P

Penelope, it was a name once. Now it is just an echo in the mouth of an accursed mother.

"Emotionally I am as stable as a city of houses, built of cards," she cries. And she does. The soft silvering of her cheek, as the saline drip prances to the tip of her tongue, sparkles. The salty taste a wish in the night. Where was her true love? How she wishes he were here, even if just for a moment. He should be with her, his warm arms embracing her. His chin resting heavily on her shoulder as he whispers quiet secrets to her eager ears. The warmth of him against her back. He isn’t here for he was not her man. He was with her only when he could not find another. The darkness of him stares her in the face. To him she may as well be inflatable and spend the days folded up in the drawer under his bed. Yet she loved him, she loves him, for all of it. For all that he does to her through the moments.

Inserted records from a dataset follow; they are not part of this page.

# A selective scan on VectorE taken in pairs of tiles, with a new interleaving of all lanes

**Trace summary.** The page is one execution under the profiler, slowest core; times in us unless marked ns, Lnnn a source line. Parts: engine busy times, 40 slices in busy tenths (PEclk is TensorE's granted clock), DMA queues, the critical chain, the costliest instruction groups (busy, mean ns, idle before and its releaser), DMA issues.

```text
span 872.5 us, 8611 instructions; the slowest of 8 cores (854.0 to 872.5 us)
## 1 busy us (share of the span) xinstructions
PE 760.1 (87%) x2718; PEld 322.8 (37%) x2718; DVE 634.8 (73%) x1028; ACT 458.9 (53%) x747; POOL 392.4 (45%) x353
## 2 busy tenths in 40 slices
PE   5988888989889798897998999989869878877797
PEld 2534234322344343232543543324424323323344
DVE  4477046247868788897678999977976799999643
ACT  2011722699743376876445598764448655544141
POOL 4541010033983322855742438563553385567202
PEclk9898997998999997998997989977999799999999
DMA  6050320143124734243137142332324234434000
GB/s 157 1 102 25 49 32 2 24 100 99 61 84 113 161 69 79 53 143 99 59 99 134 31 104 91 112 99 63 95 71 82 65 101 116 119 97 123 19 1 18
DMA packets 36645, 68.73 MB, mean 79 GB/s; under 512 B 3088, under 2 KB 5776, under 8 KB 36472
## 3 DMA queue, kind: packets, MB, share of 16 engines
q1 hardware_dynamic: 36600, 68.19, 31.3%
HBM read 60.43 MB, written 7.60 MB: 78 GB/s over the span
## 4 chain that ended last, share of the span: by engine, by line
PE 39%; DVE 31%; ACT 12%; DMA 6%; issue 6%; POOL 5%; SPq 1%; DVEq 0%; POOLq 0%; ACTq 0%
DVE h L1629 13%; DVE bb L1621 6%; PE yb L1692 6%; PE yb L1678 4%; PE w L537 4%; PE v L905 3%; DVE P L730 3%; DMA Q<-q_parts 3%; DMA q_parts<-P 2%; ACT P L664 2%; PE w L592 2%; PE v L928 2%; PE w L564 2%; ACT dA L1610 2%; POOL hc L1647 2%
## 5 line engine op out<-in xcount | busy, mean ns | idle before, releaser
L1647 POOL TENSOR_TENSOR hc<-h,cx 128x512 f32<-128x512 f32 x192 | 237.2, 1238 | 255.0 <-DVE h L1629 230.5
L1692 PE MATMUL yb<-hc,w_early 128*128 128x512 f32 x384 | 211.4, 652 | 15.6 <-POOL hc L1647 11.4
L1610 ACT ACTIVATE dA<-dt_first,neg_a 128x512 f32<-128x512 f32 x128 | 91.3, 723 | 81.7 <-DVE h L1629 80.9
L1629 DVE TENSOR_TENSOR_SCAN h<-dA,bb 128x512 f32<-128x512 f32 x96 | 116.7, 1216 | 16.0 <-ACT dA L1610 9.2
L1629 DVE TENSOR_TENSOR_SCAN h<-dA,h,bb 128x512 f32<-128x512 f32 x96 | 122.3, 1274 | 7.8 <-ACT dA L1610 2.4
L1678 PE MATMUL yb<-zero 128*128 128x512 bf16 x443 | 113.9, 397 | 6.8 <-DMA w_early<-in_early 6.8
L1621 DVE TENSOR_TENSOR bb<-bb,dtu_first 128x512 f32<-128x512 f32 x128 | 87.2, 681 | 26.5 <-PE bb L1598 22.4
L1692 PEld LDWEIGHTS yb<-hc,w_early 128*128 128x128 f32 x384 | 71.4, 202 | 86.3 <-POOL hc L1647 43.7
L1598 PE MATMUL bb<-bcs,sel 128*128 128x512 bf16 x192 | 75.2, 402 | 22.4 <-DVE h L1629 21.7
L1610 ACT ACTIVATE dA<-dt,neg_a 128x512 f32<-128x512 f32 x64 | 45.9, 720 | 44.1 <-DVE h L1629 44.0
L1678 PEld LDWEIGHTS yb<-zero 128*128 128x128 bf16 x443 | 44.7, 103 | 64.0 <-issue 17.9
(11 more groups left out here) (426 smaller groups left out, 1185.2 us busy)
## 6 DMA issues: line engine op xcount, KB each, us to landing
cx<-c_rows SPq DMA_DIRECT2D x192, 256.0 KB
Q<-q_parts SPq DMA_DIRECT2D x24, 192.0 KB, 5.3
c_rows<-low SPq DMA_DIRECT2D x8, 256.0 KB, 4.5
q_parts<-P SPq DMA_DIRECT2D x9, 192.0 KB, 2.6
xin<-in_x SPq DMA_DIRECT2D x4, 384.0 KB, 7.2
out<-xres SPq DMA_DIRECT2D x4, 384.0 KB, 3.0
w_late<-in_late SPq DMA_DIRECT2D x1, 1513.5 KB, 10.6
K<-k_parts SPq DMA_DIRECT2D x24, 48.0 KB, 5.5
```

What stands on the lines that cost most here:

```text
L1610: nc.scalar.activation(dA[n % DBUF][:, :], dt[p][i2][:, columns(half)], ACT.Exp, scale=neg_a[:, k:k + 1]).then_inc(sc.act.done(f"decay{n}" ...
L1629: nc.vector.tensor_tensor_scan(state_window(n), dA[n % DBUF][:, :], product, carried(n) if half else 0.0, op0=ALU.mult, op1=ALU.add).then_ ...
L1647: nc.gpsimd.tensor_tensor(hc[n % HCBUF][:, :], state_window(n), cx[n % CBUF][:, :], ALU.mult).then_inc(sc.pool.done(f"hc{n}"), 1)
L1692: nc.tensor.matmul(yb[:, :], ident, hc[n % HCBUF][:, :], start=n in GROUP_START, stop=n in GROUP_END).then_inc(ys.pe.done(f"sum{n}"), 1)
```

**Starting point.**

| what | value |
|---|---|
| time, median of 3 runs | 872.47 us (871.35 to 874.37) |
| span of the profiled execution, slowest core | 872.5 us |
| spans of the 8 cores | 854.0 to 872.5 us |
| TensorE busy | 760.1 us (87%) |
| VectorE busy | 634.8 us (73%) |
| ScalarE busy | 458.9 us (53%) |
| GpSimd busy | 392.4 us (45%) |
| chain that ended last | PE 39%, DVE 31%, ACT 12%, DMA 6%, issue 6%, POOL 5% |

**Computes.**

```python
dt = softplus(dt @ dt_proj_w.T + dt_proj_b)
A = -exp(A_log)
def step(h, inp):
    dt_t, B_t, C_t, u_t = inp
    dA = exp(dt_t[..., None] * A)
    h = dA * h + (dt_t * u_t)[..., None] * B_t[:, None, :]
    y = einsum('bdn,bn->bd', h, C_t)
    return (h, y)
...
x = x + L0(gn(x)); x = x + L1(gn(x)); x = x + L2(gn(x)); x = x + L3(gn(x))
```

She lies entangled in her sadness and her dream, for up the stairs walks a beast of burden carrying on it the love of. Of. Of something her heart needs to feel. Perhaps? Even the wind in a land of dreams can lead to the truth. Or the lie. A fish swims through the waters of her mind, alone in endless contemplation. Misery floats there waiting to snag the unsuspecting. The man who walks on the water. Though only the lie can feed it, starvation will never blight the foul life it has. Immortal the misery is. Unless the fish turns.

She rolls over tumbling to beneath where she was. The holes worn out of the carpets call to her. Look at what you have done. Silence pours from her mouth. An apology of truth to the lie that rests about her. A sobering scream. So be it. The weevils in the woodwork creep out to devour the floor from under her. Her eyes see the floor, she perceives it, not as it is but as something other. She sees. She sees it as she sees herself, through eyes clouded by her memory. The mists of her mind surround her. Does it surround her friends too? Does everyone see through tainted eyes? She needs to wash them. That is all it needs. Scrub the lie from the windows of her soul. She will see the truth, for all the deceptions that are hidden in it. A little soap, maybe? Will it hurt? Can anything clean a foulness of the spirit? Does anybody care at all? Perhaps no-one else knows. It’s down there; the truth. Buried under the lie. Deep beneath it. Lost in the mind. Found by the eye but lost by the soul. Her mind is leaving her. Or was it never there?

Heaving, she sits. Her arms and legs sprawled about her like a star. She flitters through herself. Dancing up the staircase of her being. Looking at the droplets in her mist. Her vile father by Fortune’s favour now little more than a horrid memory. Her mother. Oh, her mother. The woman who saves up her selflessness in little brown envelopes for the moments when she needs to impress people with it. Her brother, the kind friend. The poor soul fooled by the lie and its mockery to stumble under Fortune’s wheel and be crushed by it. How she misses him.

"Yes, built of cards. On a coffee table with a matchbox at the base of one leg."

She sits. Between the fish and the misery. The man who walks on water. But, she sinks or perhaps she sank, long ago. She is trapped in an instant. She always has been. She will be evermore. Surrounded by the inescapablity of now. She reaches through herself. Her parted mists reveal not what she had thought to find. What was there was not that which she was. "If I am not what I am, what is left of my being, for me to be of?" The entrapments of the lie snap and snarl at the veilless mind. She whispers the words of the truth slowly to her soul. Her eyes see and her mind perceives and her soul believes. The darkness that is the face of the light smiles to her. She embraces its cool shadowy glow.

She sits on the precipice of her mind. On the edge. She sees through clear eyes. The whispers of the wind tug her. She falls, shattering like a porcelain pig full of pennies dropped from a third-storey bedroom window to the brickwork driveway beneath. And all the King’s horses and all the King’s men couldn’t put Humpty together again.